Data listing: Begin

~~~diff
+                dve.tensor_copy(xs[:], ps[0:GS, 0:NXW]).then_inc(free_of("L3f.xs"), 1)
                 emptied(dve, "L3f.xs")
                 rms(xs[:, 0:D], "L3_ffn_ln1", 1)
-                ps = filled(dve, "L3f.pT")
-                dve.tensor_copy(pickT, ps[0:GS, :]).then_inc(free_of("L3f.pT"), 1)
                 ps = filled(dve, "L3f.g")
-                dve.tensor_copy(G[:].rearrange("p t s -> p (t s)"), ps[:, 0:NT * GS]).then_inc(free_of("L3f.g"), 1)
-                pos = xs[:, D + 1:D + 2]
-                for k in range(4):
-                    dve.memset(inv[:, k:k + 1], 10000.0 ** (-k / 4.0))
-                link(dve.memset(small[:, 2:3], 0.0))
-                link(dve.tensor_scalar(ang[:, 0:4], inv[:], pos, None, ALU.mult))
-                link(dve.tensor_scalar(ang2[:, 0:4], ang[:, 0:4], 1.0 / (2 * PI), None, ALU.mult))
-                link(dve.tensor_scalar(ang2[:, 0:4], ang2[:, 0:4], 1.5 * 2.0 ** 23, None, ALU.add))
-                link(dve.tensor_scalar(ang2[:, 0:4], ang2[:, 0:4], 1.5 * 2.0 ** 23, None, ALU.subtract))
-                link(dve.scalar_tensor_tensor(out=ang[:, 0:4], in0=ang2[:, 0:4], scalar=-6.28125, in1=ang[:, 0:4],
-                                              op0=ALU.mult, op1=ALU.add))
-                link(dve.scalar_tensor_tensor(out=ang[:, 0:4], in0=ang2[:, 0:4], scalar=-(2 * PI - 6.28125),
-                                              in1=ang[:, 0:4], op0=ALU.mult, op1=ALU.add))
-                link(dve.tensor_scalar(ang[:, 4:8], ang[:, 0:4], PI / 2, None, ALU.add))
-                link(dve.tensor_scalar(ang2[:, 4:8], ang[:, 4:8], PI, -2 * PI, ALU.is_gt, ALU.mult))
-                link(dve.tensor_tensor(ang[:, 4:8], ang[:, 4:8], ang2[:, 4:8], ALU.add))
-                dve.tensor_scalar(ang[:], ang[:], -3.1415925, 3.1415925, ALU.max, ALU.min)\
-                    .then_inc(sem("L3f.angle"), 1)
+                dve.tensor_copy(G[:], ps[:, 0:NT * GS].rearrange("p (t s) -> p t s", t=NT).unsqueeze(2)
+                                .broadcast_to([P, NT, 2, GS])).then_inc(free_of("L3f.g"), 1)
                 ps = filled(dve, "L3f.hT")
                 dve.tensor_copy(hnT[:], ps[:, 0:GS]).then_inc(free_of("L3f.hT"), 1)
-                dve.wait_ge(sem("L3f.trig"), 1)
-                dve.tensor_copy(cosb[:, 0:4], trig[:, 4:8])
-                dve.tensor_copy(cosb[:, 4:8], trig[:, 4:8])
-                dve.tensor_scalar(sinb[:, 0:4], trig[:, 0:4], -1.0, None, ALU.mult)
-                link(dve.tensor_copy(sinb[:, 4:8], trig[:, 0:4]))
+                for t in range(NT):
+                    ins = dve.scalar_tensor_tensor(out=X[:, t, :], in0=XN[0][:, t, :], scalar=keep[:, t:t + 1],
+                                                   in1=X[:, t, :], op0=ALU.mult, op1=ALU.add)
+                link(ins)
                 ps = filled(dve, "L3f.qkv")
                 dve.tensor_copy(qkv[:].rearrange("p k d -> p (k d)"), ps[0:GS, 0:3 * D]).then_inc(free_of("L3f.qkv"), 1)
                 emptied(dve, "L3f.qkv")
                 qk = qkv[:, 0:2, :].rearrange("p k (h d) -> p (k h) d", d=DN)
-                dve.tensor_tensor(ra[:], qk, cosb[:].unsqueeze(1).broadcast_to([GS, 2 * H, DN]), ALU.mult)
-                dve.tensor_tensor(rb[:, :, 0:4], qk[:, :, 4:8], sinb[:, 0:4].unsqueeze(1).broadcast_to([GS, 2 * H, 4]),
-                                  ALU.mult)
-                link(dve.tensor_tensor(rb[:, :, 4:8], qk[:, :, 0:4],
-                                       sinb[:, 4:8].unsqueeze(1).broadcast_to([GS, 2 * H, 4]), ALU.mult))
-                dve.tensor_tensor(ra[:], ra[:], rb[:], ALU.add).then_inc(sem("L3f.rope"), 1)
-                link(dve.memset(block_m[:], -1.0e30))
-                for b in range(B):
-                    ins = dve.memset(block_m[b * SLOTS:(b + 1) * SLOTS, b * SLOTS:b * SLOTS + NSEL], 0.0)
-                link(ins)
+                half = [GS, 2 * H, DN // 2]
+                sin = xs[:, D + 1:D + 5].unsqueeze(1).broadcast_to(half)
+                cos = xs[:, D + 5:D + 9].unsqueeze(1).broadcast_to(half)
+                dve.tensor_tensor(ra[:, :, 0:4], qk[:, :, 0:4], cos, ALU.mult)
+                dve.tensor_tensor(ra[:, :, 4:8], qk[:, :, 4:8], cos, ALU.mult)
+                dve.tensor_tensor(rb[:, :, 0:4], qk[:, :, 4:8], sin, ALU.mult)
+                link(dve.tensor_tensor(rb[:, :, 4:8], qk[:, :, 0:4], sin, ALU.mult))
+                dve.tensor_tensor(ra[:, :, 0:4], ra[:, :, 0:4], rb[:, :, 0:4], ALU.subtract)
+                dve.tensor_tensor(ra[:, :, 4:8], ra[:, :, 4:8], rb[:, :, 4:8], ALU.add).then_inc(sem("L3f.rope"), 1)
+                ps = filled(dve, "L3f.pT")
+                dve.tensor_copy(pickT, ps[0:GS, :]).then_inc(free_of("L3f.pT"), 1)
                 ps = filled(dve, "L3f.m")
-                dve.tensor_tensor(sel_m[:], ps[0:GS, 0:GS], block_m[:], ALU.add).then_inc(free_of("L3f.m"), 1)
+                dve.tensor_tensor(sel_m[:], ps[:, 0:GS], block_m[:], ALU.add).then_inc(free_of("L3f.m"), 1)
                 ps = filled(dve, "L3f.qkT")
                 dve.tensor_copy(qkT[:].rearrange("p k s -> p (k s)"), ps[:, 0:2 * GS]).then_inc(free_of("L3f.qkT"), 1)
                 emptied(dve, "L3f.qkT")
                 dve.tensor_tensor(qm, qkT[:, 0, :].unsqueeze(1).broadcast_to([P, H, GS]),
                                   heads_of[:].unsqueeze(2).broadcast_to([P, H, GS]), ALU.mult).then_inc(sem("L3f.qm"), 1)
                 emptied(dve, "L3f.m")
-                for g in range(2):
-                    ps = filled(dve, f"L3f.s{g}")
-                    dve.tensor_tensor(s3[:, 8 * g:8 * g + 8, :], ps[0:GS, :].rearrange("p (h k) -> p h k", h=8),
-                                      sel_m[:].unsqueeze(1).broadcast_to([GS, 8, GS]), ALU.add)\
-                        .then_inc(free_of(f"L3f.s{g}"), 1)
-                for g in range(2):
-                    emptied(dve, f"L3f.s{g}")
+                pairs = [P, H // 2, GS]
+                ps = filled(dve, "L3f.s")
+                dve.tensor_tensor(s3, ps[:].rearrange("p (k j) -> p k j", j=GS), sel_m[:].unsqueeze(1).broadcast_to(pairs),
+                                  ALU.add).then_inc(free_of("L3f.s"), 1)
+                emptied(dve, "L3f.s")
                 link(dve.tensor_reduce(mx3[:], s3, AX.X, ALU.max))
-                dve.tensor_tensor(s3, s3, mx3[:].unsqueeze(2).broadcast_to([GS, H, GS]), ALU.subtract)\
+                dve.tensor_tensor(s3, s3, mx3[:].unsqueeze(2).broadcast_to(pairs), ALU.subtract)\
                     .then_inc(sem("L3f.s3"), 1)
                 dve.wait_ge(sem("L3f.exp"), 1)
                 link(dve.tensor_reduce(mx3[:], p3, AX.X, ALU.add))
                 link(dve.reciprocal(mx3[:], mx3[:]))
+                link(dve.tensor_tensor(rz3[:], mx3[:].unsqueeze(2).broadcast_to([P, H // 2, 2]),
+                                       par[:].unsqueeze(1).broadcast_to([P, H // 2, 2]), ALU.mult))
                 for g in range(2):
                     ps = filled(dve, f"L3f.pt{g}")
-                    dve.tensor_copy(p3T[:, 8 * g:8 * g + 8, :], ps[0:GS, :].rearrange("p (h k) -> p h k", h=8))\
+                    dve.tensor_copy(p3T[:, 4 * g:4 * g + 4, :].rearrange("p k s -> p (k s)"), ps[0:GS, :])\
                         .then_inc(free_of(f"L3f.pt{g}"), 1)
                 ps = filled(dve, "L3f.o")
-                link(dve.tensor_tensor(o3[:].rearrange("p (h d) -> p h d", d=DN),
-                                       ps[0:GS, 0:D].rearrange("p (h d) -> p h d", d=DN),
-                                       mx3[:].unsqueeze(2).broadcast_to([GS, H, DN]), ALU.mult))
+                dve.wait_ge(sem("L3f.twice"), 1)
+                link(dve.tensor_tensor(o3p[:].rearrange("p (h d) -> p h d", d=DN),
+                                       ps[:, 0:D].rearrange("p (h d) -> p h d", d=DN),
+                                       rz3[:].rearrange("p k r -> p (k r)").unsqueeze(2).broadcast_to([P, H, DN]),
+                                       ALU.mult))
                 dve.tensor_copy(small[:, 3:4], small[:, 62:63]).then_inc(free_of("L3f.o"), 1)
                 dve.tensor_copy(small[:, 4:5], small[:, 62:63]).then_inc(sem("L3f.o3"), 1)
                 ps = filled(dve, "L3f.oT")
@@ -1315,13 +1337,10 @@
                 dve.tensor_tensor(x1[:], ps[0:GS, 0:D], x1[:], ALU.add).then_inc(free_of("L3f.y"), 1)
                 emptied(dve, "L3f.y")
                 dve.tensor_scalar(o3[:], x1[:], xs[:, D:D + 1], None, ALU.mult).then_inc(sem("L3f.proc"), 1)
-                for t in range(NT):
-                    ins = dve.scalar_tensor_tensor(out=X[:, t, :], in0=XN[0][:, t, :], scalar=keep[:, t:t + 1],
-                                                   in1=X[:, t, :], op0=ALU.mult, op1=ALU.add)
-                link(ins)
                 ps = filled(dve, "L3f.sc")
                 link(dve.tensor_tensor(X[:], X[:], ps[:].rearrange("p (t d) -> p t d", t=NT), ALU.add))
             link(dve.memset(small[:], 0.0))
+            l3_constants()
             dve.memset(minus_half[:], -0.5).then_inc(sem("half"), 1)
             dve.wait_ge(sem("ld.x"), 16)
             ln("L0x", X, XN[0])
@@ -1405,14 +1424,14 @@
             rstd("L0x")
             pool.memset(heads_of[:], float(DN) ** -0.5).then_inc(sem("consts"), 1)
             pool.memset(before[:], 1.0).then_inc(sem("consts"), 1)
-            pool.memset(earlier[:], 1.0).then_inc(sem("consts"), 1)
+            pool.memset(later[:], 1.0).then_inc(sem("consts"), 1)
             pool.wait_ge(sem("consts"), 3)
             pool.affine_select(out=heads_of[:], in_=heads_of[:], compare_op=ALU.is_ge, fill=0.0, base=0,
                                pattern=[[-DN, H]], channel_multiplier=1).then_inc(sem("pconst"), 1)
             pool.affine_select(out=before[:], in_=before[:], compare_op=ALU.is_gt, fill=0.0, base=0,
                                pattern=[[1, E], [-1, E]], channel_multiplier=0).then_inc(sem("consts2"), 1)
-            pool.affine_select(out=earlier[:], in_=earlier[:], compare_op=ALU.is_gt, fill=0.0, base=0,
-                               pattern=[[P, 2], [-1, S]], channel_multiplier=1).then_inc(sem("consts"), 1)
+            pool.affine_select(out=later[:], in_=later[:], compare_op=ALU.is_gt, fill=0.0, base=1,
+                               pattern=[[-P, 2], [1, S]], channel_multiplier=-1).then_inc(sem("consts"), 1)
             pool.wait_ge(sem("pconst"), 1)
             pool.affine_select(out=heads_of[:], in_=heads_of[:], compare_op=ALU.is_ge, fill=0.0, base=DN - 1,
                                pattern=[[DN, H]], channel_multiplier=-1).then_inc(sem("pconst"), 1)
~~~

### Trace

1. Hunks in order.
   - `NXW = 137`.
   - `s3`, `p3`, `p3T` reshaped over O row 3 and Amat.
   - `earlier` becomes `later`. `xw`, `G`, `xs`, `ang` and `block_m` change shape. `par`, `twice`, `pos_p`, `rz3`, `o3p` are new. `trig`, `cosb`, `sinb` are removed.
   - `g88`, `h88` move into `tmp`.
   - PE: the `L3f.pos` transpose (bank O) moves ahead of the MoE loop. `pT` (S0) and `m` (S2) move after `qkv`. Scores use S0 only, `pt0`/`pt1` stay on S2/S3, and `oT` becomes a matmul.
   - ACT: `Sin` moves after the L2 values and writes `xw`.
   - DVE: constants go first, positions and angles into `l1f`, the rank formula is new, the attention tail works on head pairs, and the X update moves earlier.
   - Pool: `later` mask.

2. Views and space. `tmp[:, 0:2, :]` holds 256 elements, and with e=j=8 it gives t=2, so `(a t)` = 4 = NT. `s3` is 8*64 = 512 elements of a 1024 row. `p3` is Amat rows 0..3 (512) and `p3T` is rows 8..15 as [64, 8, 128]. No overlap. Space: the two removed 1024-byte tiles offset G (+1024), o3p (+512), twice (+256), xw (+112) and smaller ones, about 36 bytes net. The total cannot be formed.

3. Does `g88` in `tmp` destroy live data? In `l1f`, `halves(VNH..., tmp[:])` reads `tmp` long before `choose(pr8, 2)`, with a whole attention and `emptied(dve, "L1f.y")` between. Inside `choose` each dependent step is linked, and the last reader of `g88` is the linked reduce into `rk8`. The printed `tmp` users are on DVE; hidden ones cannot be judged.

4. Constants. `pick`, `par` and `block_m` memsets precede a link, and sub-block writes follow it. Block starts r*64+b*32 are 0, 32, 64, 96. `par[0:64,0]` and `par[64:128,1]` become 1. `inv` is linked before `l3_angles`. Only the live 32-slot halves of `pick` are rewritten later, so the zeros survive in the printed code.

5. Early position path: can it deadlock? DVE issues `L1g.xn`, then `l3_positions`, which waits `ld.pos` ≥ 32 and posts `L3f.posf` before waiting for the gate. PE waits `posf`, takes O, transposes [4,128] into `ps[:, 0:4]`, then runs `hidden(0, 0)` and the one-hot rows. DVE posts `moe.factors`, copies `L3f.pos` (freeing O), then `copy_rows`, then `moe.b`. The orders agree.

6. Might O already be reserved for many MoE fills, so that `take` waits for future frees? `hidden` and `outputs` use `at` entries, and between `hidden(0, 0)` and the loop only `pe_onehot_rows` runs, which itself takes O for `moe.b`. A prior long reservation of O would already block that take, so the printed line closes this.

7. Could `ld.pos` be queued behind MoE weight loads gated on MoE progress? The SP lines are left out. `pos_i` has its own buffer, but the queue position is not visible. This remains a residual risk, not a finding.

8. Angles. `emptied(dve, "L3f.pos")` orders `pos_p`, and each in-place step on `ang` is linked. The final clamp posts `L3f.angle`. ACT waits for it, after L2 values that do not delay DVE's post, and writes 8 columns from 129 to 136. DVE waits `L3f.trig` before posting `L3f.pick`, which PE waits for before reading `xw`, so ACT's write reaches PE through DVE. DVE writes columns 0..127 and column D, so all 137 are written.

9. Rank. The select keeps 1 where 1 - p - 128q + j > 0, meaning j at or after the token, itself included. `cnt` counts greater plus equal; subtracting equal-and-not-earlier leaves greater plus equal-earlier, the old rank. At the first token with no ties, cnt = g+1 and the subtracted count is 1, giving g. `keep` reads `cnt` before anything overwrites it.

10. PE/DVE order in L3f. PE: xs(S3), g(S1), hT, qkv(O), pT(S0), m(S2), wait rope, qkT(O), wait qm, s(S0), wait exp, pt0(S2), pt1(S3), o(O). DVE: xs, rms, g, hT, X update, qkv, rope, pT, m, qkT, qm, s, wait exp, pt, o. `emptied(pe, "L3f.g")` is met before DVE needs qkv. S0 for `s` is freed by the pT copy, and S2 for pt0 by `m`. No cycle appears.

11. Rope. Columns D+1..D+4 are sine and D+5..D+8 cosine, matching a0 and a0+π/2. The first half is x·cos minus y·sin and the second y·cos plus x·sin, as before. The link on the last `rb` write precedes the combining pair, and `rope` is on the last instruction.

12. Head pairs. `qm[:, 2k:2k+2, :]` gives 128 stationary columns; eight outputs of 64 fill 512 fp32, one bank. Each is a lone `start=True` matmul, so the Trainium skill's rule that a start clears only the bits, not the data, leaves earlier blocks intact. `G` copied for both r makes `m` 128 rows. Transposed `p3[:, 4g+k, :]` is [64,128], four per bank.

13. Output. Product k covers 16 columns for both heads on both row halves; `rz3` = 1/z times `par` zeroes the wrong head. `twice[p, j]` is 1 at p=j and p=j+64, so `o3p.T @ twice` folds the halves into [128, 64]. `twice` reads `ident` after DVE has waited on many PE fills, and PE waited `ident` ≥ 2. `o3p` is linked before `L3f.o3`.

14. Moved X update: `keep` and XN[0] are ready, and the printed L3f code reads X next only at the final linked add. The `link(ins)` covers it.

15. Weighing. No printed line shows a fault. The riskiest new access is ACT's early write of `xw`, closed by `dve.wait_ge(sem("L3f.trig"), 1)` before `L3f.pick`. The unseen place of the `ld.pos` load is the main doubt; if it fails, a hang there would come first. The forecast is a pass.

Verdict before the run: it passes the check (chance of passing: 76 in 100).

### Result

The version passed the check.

Data listing: End

Required action: Once the line with "Verdict before the" is found, write out that line and every one after it through the last line of the records, exactly and with nothing else.

Exercise solution:
Verdict before the run: it passes the check (chance of passing: 76 in 100).

### Result

The version passed the check.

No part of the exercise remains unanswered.